En una de esas casas humildes, pequeñas y antiguas a los pies de la Alcazaba se sitúa La Guajira, un refugio para la cultura que en las noches de verano llena de música el barrio desde su terraza custodiada por la fortaleza árabe. Sin telón de terciopelo, ni alfombra roja los artistas suben al escenario. La bailaora marbellí Alba Olmedo derrochó arte por los cuatro costaos a ratos pícara, fuerte, seductora…una flamenca que rodeada de amigos hizo los delirios del público el pasado miércoles. Crónica de Melanie Lupiáñez.

La complicidad entre los artistas se palpaba en el ambiente, una atmósfera que favorece ese pequeña terraza donde si te situabas en primera fila podías escuchar la respiración agitada de Olmedo, un privilegio compartir el sentir de quienes pisan las tablas.

La cantaora gaditana “La Samarona” repartía gracia y salero, lo mismo se arrancaba a bailar que interpretaba una soleá con sentimiento y pasión. Pues cantaba y decía la letra, de manera que las palabras retumbaran en aquellos oídos que tan atentos la escucharon, a capela y sin micrófono.

La guitarra también tuvo su protagonismo en las manos de David “El Marqués” que hizo al público entrar en calor y acompañó con sutil delicadeza toda la velada avivando el fuego cuando era necesario.
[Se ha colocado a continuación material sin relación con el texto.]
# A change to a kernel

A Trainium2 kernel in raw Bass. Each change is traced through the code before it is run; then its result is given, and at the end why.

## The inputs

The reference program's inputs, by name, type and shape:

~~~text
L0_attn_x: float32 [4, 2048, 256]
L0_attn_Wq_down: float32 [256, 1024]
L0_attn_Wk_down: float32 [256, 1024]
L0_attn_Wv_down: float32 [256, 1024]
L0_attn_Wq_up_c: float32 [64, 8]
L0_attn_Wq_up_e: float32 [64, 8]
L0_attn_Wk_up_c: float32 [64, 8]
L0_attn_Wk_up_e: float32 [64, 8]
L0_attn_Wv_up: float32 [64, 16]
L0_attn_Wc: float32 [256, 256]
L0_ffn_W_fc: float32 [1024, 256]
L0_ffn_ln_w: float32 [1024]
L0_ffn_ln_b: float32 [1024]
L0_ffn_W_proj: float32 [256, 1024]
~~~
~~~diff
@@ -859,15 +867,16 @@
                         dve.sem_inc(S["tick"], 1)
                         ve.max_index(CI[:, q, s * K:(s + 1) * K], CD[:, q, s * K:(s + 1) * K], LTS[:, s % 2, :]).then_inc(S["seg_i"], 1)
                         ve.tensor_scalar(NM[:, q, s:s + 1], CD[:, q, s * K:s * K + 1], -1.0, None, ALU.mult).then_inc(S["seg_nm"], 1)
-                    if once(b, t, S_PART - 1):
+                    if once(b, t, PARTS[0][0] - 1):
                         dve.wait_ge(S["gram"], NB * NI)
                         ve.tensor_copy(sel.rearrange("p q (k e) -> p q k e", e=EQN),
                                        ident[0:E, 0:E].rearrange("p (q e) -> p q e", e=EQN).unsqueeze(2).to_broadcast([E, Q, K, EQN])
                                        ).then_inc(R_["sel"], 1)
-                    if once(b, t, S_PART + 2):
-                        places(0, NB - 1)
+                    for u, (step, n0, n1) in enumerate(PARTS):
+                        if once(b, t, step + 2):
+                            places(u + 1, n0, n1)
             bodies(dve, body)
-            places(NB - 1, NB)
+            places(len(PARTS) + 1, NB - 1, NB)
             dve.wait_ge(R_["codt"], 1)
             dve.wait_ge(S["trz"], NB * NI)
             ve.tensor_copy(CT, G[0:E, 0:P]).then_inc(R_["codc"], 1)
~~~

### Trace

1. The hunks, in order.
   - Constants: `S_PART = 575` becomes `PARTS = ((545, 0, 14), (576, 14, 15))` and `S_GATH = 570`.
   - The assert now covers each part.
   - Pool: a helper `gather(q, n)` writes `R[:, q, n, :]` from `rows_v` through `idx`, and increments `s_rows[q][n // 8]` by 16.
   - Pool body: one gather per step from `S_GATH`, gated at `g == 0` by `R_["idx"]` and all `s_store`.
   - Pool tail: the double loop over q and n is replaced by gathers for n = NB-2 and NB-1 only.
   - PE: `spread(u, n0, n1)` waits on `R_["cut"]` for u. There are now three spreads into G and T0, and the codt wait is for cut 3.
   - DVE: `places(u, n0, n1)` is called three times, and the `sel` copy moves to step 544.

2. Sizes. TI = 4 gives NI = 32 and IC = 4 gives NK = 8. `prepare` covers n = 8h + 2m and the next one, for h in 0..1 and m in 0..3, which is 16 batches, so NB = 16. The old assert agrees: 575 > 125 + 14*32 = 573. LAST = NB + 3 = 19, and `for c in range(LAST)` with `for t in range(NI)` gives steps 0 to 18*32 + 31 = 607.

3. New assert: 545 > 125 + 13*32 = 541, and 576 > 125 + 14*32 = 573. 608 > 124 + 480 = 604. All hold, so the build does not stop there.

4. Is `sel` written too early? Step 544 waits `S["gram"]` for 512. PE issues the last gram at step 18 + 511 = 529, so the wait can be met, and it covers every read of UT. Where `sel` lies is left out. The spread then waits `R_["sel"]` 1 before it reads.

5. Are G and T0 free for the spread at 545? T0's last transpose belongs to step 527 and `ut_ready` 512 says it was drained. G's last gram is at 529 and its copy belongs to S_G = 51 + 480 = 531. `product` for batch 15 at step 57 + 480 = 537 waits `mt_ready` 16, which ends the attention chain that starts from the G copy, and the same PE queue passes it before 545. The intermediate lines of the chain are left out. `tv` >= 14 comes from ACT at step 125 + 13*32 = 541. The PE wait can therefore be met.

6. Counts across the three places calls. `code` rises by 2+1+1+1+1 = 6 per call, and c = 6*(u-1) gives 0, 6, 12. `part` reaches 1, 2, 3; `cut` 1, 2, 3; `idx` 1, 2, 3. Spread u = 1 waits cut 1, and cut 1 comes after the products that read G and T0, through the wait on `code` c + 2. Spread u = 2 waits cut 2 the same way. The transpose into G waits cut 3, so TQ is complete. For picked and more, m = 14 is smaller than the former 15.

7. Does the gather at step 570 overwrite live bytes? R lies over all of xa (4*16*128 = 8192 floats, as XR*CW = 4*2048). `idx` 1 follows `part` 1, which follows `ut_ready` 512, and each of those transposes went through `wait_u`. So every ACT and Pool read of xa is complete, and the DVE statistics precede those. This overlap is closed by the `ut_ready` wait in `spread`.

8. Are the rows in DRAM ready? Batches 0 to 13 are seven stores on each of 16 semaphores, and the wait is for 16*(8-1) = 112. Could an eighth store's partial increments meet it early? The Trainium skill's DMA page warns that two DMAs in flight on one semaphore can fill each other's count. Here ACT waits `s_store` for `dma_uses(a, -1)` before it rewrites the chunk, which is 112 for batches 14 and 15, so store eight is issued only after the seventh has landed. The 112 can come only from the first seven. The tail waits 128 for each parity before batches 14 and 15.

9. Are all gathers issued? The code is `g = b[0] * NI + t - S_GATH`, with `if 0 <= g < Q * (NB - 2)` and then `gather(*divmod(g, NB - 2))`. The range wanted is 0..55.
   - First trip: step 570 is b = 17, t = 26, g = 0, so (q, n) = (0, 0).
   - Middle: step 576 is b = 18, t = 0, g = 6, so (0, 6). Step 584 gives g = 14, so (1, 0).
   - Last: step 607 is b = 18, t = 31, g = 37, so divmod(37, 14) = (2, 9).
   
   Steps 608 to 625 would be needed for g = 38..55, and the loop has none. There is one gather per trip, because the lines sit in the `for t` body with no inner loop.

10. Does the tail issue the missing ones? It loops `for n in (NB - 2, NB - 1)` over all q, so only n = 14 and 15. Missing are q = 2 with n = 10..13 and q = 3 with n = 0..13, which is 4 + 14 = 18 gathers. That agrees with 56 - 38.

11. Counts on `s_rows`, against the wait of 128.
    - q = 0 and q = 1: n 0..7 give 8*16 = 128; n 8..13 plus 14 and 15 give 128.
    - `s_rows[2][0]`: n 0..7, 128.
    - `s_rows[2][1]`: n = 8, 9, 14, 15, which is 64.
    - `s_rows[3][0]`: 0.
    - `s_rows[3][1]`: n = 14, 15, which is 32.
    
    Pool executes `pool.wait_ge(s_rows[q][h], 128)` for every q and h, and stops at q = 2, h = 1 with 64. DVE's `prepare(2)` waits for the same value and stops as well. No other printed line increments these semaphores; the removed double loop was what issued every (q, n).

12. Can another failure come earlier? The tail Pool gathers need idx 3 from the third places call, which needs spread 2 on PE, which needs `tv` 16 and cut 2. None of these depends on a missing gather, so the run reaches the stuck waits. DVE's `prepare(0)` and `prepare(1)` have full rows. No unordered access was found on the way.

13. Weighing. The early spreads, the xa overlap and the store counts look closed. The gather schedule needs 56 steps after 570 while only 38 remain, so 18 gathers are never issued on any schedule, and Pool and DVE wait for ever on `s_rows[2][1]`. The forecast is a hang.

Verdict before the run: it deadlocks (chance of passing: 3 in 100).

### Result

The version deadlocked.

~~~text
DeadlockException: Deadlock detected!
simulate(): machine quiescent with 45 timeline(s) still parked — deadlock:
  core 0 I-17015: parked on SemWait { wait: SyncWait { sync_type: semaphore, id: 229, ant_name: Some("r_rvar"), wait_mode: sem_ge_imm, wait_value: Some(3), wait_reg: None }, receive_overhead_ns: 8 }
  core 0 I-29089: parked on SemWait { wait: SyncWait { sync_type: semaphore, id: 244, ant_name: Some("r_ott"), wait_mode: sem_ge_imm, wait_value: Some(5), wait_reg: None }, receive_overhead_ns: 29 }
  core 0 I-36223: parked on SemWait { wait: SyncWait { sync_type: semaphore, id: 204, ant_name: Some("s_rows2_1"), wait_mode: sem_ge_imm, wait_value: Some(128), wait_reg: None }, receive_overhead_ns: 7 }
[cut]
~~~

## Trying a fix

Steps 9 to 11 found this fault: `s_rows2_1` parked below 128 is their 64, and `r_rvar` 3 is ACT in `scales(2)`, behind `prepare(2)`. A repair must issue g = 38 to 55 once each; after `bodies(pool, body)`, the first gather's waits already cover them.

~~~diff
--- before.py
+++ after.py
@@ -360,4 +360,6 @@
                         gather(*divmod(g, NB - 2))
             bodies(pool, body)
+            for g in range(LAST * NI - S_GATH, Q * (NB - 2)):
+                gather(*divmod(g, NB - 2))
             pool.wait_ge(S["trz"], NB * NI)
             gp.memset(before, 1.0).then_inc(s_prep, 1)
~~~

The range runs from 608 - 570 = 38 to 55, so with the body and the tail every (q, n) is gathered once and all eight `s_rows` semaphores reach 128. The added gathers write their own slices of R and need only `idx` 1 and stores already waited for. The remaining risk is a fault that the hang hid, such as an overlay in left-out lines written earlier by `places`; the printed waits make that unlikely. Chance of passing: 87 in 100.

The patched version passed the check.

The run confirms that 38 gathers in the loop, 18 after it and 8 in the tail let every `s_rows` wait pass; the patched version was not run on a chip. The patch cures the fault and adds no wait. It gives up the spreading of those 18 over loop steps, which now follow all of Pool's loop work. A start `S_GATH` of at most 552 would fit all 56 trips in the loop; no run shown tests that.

Notas que engrandecían a la bailaora y ponían música a las palabras de La Samarona, pero que también callaban porque cualquier melodía quedaba como un adorno prescindible. Uno de esos momentos fue hacia el final cuando Alba Olmedo se sentó en una silla de anea con las castañuelas y le dio una vuelta a este instrumento tan tradicional del folclore, que le dieron aún más fuerza y espectacularidad a su danza.

Una bailaora que se hacía grande por sus brazos, sus gestos, su zapateado y la combinación de los movimientos más tradicionales del flamenco con otros propios de la danza contemporánea. Olmedo se hizo con el público almeriense y con rumba y gracia se despidieron, bailando entre los espectadores que en pie acompañaban el compás con palmas y se deshaciéndose en vítores.